**Work to complete**
Below are some entries. Copy each line in them that holds "yield".

**Entries taken from a collection**
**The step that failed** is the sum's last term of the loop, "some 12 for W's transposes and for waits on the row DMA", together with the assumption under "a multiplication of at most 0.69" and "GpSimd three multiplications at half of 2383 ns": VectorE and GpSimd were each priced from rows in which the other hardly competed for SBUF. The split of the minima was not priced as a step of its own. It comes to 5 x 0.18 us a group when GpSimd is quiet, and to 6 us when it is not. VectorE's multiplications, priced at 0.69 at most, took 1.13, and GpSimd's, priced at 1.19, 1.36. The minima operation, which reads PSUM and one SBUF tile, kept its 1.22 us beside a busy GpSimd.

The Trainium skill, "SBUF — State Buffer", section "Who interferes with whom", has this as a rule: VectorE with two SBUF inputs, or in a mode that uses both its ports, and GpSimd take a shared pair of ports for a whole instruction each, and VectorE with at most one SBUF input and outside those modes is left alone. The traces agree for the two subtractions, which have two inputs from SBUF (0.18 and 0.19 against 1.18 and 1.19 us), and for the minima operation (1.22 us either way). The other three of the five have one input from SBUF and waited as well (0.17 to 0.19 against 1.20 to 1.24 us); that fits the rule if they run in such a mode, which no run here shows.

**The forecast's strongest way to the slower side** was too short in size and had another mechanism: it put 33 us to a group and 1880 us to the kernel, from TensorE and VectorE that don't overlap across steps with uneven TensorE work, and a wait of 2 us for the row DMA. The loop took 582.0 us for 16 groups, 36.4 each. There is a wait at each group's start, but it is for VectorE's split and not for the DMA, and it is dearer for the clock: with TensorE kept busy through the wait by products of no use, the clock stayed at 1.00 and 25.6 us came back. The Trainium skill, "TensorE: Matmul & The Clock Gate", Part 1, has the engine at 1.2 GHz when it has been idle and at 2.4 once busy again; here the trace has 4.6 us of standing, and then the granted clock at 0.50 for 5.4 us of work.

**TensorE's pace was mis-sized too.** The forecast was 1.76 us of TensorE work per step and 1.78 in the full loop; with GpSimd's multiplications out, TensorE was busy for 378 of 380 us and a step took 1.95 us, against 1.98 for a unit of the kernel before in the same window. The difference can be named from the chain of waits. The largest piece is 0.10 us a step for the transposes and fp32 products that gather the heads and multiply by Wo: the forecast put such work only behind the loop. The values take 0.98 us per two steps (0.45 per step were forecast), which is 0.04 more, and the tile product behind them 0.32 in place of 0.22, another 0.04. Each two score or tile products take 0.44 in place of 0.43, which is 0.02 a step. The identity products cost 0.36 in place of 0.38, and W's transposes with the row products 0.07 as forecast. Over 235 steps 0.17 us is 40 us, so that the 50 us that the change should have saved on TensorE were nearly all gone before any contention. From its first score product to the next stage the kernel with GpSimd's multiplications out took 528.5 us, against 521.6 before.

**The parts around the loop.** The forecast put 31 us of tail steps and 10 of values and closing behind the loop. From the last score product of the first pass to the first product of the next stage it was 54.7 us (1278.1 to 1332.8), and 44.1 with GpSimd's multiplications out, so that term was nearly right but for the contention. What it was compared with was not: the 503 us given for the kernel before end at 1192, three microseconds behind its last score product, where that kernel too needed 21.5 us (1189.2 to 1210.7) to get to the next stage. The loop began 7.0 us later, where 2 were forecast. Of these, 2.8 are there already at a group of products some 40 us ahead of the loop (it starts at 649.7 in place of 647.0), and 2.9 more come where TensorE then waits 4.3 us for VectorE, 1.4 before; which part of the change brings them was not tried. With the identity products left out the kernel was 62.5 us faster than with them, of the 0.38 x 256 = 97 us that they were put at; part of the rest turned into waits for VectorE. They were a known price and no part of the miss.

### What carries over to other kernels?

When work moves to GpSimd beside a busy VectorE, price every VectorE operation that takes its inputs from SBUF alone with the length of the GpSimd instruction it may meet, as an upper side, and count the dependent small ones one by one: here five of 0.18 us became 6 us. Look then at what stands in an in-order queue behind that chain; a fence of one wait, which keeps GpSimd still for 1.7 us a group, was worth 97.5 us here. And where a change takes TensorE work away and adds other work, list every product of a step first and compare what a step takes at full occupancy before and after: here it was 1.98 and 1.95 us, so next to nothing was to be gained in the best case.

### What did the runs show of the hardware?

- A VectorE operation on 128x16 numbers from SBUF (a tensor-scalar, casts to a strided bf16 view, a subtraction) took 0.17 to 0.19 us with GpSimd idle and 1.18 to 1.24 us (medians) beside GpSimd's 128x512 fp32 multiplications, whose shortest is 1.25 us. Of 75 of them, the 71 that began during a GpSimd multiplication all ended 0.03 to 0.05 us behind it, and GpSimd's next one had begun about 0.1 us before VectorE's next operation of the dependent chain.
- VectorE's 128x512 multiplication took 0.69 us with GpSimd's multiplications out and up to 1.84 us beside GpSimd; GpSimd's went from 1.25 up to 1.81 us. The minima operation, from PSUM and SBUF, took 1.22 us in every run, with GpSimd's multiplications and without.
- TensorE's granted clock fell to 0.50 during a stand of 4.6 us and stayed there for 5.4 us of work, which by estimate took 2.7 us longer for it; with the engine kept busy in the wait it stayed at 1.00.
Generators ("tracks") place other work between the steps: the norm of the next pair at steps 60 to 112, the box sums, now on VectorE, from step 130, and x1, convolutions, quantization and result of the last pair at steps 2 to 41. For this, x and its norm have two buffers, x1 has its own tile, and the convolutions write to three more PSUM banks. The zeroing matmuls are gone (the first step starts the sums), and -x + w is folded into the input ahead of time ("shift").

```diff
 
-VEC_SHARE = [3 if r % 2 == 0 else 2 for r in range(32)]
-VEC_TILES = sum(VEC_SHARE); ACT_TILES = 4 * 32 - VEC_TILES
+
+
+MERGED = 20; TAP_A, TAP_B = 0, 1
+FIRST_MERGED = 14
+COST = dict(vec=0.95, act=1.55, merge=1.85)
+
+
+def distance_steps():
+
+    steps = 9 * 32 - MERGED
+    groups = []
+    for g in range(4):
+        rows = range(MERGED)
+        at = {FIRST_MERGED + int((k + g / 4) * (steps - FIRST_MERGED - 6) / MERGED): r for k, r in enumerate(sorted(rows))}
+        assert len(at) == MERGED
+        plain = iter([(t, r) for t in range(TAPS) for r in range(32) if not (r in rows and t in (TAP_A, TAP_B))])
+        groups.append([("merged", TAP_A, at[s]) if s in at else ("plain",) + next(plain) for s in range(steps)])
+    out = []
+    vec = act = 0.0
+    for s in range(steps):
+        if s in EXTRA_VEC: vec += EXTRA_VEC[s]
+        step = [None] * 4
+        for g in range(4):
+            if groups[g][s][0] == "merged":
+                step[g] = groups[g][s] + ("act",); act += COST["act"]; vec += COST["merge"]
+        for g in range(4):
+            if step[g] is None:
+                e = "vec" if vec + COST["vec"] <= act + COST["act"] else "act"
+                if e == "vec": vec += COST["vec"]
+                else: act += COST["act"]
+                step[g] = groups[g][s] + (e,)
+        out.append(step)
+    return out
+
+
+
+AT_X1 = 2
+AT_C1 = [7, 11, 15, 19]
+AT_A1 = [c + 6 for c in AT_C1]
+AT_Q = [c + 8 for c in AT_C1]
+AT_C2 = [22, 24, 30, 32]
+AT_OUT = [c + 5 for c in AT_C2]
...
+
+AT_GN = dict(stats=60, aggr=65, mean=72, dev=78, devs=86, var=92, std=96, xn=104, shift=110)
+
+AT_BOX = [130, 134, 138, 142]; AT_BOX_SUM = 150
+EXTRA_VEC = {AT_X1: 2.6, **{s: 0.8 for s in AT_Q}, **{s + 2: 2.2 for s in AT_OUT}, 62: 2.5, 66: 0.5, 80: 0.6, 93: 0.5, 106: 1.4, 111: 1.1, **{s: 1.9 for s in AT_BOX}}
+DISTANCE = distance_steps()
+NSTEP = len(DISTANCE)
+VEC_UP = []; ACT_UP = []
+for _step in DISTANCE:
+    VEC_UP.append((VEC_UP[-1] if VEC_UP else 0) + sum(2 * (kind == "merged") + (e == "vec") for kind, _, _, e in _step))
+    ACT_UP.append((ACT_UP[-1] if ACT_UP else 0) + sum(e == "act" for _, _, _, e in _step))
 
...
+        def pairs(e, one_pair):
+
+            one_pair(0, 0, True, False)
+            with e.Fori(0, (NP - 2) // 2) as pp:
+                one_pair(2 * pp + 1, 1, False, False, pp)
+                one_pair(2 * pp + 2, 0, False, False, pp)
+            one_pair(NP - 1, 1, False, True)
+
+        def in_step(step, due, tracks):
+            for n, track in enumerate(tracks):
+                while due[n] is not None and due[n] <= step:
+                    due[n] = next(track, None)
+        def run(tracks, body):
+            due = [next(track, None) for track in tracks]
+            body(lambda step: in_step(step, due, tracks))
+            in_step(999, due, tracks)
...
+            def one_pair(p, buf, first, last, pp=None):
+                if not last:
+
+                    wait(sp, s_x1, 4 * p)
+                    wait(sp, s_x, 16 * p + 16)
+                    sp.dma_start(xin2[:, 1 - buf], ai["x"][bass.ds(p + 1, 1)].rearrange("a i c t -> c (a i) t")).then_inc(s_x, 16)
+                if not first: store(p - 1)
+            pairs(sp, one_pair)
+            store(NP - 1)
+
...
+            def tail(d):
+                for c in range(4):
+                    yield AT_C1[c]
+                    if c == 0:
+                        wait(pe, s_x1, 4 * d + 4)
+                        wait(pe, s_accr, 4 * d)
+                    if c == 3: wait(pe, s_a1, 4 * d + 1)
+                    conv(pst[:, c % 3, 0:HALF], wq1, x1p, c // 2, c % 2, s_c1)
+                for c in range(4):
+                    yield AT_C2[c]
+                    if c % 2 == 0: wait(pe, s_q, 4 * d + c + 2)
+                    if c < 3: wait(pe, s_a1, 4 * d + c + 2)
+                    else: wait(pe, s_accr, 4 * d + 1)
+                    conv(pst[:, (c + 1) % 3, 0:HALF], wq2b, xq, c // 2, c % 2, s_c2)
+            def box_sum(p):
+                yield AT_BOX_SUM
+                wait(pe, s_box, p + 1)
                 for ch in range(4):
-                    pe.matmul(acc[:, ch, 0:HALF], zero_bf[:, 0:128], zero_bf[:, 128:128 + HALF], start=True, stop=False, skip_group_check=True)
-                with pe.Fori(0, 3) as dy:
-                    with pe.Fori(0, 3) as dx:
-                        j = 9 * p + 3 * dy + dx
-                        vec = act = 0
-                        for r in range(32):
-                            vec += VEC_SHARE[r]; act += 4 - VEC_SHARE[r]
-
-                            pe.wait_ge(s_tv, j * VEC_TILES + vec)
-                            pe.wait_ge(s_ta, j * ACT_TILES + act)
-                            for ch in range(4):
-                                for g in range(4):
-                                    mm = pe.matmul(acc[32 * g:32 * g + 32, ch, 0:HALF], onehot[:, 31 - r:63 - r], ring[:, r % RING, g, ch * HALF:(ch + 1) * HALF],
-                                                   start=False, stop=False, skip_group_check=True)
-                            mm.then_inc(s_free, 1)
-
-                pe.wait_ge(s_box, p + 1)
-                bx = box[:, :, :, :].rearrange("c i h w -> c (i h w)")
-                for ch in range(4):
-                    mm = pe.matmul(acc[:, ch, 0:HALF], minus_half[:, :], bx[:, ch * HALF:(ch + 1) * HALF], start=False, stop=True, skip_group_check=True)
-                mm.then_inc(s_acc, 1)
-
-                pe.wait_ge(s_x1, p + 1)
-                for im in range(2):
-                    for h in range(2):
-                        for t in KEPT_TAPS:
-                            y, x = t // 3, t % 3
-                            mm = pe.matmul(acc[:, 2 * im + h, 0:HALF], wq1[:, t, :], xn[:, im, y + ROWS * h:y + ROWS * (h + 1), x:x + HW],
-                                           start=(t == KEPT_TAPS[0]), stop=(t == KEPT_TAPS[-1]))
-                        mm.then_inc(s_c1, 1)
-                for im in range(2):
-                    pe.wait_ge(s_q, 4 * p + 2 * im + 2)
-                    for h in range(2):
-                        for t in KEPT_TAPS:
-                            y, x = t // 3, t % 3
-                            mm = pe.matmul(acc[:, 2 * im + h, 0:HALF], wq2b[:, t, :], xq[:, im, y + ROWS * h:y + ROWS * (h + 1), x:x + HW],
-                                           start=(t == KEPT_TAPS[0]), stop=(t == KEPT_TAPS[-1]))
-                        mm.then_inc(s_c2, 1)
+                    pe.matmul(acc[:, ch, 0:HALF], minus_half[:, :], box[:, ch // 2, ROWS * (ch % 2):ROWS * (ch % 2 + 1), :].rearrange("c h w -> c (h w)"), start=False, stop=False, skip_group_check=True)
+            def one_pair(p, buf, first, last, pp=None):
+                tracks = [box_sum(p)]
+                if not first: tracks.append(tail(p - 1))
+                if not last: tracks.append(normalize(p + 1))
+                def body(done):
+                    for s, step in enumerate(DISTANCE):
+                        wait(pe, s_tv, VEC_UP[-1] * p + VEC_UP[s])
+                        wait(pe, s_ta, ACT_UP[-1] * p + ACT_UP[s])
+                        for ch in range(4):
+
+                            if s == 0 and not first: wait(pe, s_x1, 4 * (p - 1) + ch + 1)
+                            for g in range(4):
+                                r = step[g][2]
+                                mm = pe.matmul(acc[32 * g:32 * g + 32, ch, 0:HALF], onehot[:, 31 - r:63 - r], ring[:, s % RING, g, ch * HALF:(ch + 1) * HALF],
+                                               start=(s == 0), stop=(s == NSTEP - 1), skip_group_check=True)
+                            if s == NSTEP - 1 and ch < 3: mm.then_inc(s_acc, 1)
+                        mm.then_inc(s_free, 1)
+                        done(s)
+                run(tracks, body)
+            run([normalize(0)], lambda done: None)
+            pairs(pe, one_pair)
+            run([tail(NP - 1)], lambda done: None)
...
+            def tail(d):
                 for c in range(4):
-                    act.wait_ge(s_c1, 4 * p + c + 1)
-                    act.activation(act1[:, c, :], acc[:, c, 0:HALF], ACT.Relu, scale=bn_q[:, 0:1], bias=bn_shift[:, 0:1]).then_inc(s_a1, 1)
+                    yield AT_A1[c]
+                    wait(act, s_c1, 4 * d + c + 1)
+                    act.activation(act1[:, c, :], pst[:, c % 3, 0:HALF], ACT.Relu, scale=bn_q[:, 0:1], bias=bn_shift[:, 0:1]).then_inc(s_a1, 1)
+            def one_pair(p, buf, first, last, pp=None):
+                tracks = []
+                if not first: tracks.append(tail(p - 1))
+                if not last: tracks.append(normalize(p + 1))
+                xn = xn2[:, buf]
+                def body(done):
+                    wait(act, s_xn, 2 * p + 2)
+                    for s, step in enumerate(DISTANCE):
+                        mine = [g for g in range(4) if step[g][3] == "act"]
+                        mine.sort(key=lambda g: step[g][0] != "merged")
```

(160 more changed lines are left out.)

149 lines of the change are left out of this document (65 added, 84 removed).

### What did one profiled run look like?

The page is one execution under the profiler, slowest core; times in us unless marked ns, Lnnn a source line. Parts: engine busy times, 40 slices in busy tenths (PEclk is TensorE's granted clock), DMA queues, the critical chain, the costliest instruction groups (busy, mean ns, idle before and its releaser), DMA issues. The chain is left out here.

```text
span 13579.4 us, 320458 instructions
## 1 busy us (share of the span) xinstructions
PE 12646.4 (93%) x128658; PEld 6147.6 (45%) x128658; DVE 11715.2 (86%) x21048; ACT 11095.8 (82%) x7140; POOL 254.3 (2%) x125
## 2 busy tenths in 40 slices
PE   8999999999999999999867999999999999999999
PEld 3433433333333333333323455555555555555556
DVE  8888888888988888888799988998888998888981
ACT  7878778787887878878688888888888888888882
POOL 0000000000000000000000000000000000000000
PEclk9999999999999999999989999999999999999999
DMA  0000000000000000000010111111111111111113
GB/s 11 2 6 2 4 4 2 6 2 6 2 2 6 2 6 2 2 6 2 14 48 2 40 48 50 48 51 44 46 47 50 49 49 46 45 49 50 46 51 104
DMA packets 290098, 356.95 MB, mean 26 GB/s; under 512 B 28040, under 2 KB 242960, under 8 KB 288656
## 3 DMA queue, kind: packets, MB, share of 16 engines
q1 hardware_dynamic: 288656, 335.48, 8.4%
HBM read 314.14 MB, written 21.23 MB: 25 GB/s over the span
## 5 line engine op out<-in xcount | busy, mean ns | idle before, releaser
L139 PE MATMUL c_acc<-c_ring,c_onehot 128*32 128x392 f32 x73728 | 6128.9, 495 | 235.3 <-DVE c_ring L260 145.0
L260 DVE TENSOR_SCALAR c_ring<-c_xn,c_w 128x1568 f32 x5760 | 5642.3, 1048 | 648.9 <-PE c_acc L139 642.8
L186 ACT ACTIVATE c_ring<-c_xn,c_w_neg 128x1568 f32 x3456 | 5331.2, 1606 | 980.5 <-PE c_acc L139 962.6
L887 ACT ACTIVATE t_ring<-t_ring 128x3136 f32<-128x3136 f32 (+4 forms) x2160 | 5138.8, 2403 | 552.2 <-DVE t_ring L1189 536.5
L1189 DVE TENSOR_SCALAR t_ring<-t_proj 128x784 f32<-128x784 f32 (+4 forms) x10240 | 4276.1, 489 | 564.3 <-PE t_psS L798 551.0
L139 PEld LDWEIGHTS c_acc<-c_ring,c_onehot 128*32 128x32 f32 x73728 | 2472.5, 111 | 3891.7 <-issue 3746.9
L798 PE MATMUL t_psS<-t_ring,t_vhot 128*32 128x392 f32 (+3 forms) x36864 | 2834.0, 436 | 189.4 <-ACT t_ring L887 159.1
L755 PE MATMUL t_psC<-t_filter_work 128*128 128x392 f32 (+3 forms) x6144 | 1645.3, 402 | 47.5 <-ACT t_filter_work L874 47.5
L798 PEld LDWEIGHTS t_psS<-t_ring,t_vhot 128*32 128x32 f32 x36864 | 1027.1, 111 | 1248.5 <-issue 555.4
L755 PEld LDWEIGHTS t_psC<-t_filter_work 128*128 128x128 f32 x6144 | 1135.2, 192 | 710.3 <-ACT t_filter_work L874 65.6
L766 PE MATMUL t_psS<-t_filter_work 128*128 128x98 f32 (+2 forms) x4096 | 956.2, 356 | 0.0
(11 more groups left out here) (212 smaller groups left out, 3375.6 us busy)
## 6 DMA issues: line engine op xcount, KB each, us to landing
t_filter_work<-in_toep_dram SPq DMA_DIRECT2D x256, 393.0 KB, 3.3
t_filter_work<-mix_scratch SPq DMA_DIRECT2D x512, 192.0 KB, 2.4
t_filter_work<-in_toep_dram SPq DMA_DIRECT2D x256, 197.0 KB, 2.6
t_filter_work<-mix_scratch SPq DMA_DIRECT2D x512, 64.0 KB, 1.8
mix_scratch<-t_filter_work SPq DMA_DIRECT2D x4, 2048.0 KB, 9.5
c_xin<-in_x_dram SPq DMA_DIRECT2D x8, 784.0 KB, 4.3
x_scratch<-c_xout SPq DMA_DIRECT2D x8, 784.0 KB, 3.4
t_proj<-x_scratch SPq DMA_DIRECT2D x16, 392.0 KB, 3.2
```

**Written solution**
+                    yield AT_C1[c]
+                    yield AT_C2[c]
+                yield AT_BOX_SUM
+                    yield AT_A1[c]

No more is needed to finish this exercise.